**What is required**
Only the number is wanted: how many lines below contain "SENT"?

**Material supplied**

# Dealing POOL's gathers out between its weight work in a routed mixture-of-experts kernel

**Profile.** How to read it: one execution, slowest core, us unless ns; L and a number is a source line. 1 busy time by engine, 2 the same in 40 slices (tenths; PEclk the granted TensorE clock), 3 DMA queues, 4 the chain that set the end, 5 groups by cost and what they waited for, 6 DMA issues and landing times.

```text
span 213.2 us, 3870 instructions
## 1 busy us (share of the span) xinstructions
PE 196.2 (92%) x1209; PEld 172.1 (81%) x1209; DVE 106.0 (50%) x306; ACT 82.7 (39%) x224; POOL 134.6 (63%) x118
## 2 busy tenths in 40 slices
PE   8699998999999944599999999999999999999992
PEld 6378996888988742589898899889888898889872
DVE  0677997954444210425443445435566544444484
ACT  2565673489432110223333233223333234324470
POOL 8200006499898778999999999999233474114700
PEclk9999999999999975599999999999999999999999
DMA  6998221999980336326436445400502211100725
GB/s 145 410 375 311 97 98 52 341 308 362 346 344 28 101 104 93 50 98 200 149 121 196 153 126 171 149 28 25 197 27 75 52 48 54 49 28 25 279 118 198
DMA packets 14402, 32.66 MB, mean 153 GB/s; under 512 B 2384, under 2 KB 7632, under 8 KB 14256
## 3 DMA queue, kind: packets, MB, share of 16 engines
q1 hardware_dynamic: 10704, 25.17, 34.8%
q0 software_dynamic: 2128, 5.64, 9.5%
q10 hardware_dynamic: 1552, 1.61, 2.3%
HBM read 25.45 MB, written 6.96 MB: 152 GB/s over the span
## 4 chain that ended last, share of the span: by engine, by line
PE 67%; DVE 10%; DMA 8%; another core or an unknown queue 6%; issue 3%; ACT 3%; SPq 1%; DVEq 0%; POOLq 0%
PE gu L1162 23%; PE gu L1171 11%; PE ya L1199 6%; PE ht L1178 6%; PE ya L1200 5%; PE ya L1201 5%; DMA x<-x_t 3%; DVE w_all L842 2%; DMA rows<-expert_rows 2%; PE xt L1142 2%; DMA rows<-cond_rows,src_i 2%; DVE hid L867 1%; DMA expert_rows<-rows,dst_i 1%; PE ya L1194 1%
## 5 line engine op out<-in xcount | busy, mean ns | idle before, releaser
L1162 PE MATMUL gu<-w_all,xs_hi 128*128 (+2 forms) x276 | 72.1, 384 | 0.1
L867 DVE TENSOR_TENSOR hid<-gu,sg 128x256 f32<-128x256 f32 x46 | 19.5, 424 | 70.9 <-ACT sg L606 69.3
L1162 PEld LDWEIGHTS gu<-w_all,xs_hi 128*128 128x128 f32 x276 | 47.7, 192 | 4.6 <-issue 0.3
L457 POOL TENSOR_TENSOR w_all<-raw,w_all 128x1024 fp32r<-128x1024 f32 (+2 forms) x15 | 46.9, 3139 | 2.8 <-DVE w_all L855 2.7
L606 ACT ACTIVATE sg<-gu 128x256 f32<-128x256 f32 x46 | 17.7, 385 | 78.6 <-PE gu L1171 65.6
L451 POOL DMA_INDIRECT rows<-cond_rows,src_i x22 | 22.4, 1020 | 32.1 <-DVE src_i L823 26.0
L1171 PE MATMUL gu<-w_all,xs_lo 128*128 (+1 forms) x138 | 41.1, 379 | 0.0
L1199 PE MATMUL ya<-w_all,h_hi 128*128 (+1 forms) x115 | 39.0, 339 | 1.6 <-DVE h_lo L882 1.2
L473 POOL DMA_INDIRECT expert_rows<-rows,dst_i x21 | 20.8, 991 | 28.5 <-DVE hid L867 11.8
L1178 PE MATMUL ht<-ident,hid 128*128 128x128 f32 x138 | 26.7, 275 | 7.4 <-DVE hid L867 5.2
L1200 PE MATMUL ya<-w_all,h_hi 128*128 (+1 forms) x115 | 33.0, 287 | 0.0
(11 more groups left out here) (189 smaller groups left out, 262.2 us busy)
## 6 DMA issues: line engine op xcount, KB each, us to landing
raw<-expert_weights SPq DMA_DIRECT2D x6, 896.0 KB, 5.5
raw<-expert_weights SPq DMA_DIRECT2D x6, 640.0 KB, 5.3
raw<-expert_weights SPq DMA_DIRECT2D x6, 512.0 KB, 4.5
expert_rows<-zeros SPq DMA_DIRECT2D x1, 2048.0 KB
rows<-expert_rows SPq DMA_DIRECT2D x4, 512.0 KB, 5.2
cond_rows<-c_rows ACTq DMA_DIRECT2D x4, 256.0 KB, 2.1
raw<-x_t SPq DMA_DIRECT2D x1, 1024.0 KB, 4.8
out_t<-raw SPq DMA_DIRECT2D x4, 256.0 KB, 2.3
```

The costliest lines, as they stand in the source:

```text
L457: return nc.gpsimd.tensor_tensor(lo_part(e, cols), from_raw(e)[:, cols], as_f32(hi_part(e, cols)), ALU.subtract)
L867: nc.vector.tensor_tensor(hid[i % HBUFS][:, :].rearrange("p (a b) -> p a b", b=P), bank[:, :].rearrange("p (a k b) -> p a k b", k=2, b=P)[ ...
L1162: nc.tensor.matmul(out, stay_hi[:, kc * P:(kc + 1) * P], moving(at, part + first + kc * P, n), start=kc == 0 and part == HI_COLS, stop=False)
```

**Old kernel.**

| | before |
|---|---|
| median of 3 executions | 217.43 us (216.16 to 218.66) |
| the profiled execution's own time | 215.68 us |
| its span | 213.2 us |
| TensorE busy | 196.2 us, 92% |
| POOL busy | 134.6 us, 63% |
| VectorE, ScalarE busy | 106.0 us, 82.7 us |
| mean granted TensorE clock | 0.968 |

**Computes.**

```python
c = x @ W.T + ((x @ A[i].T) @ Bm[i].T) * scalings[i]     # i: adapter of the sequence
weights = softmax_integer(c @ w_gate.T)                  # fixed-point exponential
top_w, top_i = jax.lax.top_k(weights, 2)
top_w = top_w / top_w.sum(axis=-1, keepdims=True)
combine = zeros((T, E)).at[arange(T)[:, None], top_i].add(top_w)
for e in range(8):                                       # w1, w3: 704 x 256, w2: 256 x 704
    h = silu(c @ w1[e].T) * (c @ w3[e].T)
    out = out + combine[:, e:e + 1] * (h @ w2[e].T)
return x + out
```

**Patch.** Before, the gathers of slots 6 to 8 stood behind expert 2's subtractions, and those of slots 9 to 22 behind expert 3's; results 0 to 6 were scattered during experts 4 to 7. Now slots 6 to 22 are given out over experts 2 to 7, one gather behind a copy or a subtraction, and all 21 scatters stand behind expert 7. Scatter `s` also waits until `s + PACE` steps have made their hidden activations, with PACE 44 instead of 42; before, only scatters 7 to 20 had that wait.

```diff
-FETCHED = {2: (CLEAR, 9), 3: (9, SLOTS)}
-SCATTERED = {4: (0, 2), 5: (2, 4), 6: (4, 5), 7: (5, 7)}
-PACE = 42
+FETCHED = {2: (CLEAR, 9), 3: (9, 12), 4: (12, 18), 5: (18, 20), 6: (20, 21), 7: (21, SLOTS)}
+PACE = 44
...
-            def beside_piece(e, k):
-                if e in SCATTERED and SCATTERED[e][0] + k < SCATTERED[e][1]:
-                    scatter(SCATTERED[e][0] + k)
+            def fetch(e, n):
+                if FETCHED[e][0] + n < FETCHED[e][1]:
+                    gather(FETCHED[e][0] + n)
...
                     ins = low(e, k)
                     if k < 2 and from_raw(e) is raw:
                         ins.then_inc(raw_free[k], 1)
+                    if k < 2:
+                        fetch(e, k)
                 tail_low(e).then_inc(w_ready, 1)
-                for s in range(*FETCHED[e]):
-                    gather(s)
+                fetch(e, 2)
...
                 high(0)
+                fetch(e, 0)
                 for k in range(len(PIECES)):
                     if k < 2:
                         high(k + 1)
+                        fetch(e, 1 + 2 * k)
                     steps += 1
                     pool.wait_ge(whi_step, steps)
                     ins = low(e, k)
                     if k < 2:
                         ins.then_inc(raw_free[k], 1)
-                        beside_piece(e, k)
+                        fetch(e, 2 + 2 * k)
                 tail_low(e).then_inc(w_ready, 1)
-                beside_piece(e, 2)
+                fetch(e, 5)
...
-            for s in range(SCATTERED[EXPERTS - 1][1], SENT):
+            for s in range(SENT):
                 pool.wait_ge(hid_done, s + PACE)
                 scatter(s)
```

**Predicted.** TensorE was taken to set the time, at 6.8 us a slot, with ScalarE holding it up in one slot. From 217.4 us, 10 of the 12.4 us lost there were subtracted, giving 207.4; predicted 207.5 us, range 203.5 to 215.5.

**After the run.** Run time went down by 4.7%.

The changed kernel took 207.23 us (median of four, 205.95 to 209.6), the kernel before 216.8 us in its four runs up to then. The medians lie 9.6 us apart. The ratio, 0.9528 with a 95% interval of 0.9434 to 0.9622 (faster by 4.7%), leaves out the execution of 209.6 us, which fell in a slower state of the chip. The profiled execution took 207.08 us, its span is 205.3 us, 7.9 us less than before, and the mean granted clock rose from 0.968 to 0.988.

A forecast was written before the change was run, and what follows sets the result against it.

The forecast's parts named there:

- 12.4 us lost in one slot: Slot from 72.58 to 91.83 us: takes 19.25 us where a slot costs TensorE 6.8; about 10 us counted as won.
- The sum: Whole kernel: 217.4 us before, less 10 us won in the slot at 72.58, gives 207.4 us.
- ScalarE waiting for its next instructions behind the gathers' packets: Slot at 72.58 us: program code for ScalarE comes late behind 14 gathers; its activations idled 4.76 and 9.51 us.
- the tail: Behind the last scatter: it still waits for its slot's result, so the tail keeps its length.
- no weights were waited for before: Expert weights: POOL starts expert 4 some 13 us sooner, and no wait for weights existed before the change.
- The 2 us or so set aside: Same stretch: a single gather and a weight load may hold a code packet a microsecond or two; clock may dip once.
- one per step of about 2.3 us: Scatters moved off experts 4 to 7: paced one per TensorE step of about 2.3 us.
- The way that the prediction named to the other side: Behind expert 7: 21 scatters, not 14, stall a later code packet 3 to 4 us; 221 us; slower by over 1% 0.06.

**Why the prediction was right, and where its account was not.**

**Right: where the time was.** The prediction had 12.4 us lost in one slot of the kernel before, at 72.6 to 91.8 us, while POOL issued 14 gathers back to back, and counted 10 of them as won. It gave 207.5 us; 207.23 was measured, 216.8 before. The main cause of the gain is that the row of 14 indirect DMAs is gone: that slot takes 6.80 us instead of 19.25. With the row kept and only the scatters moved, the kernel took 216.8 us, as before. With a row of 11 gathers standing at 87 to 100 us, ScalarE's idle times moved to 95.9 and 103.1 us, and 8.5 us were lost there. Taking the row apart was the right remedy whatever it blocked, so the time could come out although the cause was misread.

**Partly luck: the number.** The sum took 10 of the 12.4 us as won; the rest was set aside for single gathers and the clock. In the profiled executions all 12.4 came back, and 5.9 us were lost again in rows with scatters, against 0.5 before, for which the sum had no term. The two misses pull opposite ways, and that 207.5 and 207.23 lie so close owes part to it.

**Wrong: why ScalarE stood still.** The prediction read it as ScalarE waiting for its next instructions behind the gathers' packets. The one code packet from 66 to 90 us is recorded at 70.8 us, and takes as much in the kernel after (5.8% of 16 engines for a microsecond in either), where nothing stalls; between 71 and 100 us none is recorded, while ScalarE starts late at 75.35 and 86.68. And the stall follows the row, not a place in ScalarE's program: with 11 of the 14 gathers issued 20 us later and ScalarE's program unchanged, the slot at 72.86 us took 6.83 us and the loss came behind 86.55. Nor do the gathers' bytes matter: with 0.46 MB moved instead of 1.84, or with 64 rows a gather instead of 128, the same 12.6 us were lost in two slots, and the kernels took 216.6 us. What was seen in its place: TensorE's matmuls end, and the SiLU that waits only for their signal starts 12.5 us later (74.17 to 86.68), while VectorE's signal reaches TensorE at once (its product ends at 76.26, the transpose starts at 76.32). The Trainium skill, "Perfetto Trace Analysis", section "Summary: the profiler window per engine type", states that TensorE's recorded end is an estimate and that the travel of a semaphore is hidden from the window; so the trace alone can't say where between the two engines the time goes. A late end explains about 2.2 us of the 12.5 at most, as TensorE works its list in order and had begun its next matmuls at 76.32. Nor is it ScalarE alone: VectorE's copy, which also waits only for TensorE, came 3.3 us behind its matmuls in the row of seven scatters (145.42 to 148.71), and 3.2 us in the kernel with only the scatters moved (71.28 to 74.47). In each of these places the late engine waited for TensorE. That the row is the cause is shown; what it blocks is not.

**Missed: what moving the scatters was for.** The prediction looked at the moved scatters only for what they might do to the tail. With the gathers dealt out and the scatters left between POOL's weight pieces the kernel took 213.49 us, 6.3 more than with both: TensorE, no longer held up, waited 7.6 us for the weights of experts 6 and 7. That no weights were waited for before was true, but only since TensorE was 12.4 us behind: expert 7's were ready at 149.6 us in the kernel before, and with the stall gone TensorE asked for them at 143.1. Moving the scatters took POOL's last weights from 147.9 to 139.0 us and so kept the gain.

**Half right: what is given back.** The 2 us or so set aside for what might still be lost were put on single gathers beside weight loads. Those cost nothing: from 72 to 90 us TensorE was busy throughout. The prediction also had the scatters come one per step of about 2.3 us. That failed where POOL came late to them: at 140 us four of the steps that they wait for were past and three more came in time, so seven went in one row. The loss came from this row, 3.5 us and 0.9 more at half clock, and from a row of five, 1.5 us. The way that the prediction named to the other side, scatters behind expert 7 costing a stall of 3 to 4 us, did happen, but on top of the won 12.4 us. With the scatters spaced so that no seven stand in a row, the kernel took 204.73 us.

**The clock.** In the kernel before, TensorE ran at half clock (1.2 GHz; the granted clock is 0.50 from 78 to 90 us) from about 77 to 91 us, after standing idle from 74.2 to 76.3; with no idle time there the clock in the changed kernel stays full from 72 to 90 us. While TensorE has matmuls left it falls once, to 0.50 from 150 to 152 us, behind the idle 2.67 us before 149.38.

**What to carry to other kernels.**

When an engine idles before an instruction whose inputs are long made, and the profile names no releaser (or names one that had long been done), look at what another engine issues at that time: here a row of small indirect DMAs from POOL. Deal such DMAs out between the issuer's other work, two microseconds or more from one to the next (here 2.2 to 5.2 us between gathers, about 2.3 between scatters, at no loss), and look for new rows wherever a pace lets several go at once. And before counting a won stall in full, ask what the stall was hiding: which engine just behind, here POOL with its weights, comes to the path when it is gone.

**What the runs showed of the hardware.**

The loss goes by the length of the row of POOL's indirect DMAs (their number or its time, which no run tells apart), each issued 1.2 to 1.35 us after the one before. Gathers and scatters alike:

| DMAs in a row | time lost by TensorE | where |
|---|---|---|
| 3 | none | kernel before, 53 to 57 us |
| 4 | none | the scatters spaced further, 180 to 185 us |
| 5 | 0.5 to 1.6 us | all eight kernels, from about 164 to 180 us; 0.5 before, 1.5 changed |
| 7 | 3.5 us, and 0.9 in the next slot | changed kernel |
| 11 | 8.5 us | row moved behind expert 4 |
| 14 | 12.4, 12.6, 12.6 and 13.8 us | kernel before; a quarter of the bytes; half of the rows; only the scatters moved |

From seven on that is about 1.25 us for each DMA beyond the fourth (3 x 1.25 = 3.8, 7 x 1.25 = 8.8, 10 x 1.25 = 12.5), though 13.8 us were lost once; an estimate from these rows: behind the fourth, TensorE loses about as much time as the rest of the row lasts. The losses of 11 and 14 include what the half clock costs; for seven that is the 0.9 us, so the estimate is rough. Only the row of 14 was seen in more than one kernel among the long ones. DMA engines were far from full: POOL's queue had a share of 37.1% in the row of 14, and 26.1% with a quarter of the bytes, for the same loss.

**Your response**
2